• **Task description**
Once you reach the line containing "1585.7 us |" in the data below, restate each line word for word up to and including the one containing "us | 67.0 us |".

• **Dataset entries**
####

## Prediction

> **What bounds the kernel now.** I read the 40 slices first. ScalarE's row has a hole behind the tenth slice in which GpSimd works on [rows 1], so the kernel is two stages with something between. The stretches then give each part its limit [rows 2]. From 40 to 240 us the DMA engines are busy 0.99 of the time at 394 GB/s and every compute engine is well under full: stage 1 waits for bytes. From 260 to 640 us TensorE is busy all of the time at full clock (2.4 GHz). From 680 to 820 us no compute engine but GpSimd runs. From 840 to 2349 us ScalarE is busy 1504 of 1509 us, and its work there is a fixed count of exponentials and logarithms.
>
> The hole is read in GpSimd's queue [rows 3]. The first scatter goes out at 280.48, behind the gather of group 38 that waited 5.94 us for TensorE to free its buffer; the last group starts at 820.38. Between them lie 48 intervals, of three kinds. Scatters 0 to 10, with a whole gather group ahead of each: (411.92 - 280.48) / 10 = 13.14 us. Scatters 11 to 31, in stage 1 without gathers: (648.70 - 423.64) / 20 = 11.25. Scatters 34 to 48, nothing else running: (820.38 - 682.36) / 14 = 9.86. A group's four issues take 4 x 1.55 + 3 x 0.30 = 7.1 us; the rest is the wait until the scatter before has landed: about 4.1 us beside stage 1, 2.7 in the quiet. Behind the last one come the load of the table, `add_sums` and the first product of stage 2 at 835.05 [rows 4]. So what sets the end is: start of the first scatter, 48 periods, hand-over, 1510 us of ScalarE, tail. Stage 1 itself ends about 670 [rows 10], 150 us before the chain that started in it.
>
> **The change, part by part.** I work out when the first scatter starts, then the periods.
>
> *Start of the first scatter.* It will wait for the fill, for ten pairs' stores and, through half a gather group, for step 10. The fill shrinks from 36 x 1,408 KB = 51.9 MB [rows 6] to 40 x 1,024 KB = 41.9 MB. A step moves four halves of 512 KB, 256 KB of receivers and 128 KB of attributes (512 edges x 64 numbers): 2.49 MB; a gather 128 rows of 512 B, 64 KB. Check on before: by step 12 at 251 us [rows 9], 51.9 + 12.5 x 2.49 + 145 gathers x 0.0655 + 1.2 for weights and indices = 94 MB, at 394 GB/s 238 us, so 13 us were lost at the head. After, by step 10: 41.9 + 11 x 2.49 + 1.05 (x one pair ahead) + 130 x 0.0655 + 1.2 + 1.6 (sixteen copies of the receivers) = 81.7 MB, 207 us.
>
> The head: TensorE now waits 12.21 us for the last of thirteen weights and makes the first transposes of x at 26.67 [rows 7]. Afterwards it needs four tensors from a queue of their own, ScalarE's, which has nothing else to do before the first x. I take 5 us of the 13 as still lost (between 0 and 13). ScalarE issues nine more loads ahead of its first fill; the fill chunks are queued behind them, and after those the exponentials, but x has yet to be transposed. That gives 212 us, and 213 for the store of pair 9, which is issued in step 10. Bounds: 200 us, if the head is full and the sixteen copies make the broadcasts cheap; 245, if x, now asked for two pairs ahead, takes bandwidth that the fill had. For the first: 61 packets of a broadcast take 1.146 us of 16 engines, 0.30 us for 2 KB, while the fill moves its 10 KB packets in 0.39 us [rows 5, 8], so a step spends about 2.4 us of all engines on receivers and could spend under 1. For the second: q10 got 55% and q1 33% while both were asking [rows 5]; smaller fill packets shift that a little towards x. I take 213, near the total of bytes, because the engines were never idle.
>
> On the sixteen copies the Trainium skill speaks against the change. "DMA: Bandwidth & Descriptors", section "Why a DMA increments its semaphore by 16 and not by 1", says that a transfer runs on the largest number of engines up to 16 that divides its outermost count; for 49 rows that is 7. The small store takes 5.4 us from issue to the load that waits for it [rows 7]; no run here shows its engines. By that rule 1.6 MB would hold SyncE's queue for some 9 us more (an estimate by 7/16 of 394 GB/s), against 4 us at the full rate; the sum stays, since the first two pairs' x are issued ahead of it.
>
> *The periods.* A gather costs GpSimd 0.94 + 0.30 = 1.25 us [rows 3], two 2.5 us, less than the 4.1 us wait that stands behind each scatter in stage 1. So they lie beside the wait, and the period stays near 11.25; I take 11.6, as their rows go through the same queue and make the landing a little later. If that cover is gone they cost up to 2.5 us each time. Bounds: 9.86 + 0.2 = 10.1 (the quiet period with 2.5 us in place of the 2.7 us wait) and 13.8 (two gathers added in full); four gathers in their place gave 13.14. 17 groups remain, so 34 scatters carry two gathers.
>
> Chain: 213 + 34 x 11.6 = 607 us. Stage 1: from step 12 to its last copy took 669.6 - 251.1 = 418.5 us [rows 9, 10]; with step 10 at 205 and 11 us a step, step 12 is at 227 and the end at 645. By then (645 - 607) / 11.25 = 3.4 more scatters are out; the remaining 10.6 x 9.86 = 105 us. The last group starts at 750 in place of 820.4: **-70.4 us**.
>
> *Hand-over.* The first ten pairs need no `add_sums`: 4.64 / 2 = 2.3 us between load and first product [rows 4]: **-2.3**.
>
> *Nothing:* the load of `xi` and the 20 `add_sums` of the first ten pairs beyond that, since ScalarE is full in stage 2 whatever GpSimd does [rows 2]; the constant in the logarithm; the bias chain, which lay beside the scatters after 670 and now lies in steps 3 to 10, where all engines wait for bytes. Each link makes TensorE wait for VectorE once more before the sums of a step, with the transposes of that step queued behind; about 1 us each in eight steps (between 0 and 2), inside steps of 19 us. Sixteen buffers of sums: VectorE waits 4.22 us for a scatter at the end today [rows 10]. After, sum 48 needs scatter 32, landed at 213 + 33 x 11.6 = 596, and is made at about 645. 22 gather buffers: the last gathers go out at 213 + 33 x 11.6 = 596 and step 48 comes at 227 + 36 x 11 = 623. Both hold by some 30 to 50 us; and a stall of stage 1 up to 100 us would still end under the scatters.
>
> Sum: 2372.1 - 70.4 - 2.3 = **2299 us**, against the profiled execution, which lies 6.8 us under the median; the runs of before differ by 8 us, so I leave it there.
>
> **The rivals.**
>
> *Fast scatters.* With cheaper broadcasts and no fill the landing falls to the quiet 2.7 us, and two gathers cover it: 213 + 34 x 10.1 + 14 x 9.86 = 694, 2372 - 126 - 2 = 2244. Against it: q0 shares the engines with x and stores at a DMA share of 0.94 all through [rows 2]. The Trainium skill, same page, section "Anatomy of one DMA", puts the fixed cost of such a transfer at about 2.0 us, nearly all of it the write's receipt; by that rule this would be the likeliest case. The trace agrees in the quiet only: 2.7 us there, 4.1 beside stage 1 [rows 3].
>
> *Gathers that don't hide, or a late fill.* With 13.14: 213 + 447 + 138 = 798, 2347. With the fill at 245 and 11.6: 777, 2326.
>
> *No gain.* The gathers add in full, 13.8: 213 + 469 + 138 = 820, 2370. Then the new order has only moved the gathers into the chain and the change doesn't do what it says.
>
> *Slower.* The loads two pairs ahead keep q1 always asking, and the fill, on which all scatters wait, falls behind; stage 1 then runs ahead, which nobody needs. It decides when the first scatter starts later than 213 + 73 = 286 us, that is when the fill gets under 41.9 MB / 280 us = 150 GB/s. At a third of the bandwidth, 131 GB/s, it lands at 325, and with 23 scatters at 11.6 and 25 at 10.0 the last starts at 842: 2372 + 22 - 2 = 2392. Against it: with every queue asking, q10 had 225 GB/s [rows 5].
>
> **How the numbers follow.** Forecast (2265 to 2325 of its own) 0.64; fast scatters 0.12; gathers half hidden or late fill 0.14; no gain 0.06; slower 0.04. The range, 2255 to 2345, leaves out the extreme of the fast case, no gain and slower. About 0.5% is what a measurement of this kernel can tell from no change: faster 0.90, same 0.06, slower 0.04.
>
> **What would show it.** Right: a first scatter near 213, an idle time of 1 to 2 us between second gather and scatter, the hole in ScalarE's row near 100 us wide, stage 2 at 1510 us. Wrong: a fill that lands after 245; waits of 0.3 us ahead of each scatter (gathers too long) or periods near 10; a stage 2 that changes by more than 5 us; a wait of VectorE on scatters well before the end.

####

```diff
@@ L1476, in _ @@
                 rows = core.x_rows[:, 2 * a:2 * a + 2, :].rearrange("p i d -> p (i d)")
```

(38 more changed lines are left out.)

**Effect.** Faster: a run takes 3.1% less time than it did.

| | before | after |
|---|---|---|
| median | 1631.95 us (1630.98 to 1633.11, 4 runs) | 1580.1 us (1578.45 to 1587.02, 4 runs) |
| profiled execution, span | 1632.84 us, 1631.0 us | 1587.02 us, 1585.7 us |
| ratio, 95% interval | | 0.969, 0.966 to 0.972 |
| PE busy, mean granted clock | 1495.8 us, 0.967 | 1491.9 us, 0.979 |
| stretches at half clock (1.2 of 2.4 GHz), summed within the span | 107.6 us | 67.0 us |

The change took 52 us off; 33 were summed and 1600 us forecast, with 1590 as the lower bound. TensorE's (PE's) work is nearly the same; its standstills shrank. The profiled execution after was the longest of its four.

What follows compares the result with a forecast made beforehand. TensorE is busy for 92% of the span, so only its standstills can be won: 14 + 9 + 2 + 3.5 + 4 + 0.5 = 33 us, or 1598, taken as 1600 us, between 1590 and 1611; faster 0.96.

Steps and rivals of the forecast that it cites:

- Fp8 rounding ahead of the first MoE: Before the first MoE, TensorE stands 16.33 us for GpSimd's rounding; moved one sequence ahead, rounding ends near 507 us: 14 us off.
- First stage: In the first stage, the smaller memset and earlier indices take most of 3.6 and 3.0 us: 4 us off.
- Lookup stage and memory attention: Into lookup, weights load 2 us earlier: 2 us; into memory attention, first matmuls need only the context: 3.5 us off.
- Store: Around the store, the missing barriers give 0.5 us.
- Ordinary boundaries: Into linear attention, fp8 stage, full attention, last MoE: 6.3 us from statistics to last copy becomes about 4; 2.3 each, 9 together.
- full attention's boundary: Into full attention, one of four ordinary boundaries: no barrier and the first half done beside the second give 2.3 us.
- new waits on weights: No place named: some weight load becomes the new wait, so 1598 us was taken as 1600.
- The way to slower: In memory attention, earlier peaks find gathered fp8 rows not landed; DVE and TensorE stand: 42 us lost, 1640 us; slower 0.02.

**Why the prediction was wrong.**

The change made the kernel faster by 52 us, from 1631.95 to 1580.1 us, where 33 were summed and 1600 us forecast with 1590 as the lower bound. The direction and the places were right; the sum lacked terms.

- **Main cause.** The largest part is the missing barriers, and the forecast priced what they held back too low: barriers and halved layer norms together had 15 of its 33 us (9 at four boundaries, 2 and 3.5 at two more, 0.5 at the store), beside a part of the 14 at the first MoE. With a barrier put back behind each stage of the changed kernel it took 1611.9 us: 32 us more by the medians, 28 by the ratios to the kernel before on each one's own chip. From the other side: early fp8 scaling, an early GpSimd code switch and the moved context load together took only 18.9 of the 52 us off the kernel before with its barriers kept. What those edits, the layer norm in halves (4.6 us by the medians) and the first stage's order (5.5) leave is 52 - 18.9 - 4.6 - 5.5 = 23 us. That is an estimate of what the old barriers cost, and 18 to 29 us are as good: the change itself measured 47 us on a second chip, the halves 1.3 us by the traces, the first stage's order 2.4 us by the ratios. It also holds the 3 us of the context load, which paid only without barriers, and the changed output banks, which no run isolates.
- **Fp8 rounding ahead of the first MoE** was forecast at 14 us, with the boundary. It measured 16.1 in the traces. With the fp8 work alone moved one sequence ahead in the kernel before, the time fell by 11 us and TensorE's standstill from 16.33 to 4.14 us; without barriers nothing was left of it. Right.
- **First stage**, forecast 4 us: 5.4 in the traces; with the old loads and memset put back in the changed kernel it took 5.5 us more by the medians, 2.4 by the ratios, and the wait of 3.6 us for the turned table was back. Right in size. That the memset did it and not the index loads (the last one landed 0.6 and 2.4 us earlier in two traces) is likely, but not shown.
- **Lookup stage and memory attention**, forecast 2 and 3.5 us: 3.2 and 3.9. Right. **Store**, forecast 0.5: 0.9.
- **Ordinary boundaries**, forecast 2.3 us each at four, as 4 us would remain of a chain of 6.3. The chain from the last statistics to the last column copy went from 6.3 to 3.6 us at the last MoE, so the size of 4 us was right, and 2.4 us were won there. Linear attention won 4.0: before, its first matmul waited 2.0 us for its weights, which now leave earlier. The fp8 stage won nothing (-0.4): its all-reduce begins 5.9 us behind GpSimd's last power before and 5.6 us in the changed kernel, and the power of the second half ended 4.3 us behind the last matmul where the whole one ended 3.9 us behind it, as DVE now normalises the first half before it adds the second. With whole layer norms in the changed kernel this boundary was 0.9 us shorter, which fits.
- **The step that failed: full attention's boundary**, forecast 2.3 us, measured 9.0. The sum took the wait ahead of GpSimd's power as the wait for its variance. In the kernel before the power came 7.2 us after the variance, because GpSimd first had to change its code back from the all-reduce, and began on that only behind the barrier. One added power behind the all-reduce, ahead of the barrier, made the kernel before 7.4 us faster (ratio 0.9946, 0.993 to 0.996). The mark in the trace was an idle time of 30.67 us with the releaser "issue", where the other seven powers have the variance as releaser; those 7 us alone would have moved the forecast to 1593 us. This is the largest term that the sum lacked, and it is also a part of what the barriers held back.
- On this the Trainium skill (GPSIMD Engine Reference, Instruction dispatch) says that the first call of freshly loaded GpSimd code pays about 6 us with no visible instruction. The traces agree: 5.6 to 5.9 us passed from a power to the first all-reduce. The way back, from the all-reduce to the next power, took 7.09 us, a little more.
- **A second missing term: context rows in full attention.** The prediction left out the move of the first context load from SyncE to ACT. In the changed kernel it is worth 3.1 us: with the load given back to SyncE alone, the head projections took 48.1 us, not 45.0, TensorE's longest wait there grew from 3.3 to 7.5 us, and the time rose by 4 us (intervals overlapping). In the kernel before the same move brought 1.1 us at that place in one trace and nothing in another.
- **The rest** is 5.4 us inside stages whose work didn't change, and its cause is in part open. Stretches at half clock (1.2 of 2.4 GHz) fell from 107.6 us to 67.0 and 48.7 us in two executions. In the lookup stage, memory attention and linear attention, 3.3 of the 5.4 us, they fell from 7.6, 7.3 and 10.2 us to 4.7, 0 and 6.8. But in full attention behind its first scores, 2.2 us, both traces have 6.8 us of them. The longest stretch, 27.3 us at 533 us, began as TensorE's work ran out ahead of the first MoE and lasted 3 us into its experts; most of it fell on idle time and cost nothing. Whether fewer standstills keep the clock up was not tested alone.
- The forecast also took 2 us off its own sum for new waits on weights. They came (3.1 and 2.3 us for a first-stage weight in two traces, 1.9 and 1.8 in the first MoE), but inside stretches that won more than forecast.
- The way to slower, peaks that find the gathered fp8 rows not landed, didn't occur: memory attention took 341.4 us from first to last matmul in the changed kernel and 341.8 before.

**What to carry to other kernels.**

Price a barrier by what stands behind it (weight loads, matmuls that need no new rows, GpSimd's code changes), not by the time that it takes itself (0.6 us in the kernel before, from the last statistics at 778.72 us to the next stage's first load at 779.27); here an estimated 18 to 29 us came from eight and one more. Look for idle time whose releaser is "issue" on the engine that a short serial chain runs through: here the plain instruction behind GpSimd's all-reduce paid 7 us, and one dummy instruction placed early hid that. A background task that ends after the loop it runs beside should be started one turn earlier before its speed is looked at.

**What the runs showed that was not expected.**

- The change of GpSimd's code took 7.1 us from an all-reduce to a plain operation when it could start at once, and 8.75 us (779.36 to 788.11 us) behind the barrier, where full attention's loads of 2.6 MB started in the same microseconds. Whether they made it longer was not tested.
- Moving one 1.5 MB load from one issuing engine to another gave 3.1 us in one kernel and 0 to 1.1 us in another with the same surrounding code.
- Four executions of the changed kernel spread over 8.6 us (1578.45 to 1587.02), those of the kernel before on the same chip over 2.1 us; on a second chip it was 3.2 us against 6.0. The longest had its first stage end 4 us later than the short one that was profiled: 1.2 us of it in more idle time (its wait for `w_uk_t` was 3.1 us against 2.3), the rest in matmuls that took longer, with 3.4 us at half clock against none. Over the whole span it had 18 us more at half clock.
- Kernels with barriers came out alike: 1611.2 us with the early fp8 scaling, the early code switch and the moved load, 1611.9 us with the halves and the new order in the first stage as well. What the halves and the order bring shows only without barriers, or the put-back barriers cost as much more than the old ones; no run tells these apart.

####

• **Exercise solution**
| profiled execution, span | 1632.84 us, 1631.0 us | 1587.02 us, 1585.7 us |
| ratio, 95% interval | | 0.969, 0.966 to 0.972 |
| PE busy, mean granted clock | 1495.8 us, 0.967 | 1491.9 us, 0.979 |
| stretches at half clock (1.2 of 2.4 GHz), summed within the span | 107.6 us | 67.0 us |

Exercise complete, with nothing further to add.